Писал Алексей для того, чтобы спастись от действительности. К этому времени то, ради чего стоило родиться на свет, было им уже написано. Готовы были “Карамора”, “Артамоновы”, а после этого он писал уже машинально, как автомат. Потому и “Самгин” растянулся на полторы тысячи страниц – он мог в любое время поселиться в душе героя и оставаться там сколь угодно долго, и писал, писал его монолог, без кульминации, без развязки. Все было бессодержательно, пусто. Выдумывать героев и действие он не умел, об этом он знал, но все же строчил по пять-шесть часов в день. Когда он писал, кашель отступал. Ну и пусть пишет, думала я, все лучше, чем принимать гидрокодеин, от него трудно отвыкать. От писания же, как я это видела, вообще невозможно отвыкнуть. Мнения своего я ему не высказывала, ему это было бы неприятно, да и не помогло бы. Что бы он делал, если бы не писал? Ни к чему другому он был не способен.
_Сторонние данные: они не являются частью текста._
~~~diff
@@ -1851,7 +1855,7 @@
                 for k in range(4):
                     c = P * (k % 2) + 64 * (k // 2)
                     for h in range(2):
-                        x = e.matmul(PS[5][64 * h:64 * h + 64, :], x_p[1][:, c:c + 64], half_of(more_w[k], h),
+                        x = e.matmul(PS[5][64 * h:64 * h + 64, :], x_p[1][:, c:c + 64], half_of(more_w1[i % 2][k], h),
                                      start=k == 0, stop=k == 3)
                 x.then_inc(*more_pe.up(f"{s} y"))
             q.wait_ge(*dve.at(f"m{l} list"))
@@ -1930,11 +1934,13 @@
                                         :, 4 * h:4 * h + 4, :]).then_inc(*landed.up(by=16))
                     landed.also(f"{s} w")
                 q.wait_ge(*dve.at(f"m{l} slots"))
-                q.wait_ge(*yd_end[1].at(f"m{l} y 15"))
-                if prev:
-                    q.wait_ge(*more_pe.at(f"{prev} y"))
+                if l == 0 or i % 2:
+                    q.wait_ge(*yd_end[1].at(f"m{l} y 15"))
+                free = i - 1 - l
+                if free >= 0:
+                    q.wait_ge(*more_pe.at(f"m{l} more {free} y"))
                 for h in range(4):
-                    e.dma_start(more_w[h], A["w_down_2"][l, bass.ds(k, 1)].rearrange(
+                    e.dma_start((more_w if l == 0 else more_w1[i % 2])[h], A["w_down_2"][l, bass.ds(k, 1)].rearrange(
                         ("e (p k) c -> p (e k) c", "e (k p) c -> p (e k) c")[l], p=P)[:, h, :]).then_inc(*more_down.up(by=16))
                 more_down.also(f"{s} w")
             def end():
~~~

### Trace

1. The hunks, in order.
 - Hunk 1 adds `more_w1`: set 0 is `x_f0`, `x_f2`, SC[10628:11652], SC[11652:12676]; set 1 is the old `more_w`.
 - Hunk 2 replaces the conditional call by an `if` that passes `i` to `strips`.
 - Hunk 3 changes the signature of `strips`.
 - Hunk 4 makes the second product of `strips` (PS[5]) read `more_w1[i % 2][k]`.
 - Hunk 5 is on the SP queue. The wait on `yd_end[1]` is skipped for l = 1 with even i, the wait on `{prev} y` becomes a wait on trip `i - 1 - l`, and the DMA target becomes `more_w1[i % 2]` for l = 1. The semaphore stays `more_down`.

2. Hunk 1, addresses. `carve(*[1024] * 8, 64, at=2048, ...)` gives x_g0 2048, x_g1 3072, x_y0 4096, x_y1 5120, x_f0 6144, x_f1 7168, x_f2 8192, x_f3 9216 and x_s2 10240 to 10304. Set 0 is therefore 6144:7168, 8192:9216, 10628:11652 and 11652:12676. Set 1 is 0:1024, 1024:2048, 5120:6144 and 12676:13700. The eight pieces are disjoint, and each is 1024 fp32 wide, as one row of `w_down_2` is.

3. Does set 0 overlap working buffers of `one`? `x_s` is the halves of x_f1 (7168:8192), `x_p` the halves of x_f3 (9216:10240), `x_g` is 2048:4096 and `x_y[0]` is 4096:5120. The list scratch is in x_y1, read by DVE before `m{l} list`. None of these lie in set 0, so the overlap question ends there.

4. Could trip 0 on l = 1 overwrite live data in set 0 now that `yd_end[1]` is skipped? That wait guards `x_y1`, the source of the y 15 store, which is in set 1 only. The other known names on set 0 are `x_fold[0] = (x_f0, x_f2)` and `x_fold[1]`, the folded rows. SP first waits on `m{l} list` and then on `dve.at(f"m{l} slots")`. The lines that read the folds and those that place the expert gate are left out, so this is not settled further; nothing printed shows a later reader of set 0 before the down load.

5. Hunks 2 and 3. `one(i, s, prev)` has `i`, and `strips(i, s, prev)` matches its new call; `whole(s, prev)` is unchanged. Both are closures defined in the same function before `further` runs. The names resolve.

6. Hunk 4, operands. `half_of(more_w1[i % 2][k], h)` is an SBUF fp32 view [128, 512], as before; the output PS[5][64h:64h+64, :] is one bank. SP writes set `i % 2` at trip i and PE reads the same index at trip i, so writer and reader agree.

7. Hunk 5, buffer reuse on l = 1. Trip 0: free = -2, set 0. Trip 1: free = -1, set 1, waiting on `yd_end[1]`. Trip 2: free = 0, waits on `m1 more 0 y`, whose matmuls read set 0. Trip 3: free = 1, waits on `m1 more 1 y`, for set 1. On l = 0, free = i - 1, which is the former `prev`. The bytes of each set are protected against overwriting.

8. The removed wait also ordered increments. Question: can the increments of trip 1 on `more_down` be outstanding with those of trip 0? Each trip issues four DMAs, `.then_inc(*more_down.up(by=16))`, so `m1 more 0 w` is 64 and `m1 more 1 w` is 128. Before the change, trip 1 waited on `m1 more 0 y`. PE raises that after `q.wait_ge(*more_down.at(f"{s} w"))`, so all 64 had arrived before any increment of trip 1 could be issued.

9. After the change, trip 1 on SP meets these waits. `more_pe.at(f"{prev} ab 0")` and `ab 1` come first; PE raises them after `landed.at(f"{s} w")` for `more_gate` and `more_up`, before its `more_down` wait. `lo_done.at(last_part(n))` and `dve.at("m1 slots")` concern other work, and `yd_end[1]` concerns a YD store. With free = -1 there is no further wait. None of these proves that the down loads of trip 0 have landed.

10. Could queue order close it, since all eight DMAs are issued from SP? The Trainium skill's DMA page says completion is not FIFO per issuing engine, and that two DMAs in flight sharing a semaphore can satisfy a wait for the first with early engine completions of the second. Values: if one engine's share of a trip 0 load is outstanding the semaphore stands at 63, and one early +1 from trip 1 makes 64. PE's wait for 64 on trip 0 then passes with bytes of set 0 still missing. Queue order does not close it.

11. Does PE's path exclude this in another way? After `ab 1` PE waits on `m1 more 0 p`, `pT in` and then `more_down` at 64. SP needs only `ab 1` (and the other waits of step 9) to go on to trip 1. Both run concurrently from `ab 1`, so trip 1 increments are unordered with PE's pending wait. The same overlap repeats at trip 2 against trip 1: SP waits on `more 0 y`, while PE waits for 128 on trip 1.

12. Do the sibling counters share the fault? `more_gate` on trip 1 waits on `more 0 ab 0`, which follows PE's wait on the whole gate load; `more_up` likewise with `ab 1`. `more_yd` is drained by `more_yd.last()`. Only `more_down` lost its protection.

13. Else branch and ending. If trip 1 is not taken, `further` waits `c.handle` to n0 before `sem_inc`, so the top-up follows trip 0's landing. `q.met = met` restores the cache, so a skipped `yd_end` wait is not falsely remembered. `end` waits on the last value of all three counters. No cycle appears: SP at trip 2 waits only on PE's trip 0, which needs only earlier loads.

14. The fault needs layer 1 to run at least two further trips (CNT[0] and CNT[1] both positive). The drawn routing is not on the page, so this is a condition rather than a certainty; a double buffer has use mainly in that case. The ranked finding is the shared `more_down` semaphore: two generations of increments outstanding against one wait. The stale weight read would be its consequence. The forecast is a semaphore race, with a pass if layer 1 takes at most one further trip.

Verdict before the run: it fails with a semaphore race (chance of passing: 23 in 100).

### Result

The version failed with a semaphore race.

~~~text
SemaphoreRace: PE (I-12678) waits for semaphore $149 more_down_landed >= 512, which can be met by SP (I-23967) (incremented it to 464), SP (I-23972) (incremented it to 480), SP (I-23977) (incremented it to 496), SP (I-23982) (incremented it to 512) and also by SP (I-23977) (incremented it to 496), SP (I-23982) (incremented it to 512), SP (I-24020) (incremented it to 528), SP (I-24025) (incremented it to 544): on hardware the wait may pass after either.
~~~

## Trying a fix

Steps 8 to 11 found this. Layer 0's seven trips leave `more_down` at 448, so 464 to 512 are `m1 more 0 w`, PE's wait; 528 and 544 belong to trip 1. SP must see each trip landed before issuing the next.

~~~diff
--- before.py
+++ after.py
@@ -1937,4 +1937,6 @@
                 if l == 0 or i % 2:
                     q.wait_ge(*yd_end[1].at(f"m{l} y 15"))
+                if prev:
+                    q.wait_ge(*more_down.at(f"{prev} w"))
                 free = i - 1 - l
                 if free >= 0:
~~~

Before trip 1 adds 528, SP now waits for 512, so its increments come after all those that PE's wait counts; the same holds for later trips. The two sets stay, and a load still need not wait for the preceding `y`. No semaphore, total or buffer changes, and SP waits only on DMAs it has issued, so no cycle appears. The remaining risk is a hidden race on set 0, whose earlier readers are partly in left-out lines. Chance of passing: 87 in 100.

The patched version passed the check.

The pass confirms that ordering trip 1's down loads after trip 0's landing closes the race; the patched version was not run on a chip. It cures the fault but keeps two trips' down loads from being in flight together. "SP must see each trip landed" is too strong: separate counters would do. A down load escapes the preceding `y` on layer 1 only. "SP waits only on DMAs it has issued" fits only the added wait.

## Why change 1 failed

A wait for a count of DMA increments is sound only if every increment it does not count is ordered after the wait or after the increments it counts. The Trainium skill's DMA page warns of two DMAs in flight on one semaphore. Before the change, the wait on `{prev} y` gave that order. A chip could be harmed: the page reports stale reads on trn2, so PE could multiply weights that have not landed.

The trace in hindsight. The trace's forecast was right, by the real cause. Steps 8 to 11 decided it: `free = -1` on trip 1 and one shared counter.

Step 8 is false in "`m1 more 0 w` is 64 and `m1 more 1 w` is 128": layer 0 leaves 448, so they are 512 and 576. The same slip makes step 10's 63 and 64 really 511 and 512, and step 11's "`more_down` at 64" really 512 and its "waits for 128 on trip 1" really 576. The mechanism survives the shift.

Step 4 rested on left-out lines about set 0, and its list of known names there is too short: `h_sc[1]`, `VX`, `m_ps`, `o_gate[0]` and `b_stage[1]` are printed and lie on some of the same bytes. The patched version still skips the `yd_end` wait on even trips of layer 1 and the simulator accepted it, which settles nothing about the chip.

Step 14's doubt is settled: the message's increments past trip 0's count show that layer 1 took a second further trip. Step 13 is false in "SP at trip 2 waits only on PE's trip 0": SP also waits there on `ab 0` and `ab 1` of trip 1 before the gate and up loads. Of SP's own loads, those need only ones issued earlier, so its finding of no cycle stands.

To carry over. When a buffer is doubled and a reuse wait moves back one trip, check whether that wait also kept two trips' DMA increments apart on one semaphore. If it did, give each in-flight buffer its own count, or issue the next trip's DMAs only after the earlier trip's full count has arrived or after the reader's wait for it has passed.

Кроме него изо всей компании работал только Крючков, который переводил, занимался корреспонденцией, напоминал о делах, покупал для гостей билеты, ездил в Неаполь за почтой, вел банковские счета, словом, секретарствовал, в остальное же время занимался издательскими делами Горького в Москве и Берлине, но без особых успехов, потому что гонорары так и не поступали. И Крючков мог сколько угодно писать чиновникам, которые и так все знали. Я чувствовала некоторые угрызения совести из-за того, что недолюбливала Крючкова. Недолюбливала я его не за то, что он бросил Марию Федоровну. Он не понравился мне уже тогда, когда на Кронверкском впервые сошелся с ней. Изумляло меня, как это Мария Федоровна, такая требовательная и разборчивая, уступила его притязаниям. Видимо, переживала тогда первый шок старения. Наверное, если б вернулась на сцену, она от Крючкова спаслась бы. Позднее Крючков женился и жену свою, Лизавету Захарьевну, худую невзрачную девушку, работавшую в “Крестьянке”, привез в Сорренто; удивительным образом ей снова и снова давали и паспорт, и итальянскую визу. Ее прозвали Цеце, Крючков был у них Пе-Пе-Крю, но я их так звать не могла. Алексей вечерами подолгу беседовал с Лизаветой, у которой уже округлился живот. Сама по себе она его не интересовала, но таким образом он мог избавиться от других. От Катерины Павловны, которая, о чем бы ни шла речь, говорила всегда плаксивым голосом – наверное, оттого, что Алексей двадцать лет назад ее бросил. От Муры, которая в таких случаях бралась за кухонный персонал. От Тимоши, перед которой он испытывал угрызения совести из-за Максима. Так же, как с Лизой, он любил разговаривать только с публикой, наведывавшейся иногда из “Минервы”. Им, разумеется, заранее объясняли, мол, этот усатый худой синьор – всемирно известный писатель, и он развлекал их своими историями, рассказывая их в сотый и тысячный раз, а Крючков точно так же в сотый и тысячный раз их переводил.
Когда я прибыла в Сорренто, Алексей начал уже сходить на нет. “Живой труп”, звучало у меня в ушах название пьесы Толстого. Душой он уже почуял, что телу пора на покой.
Жизнь вернулась к нему, только когда объявился Зиновий.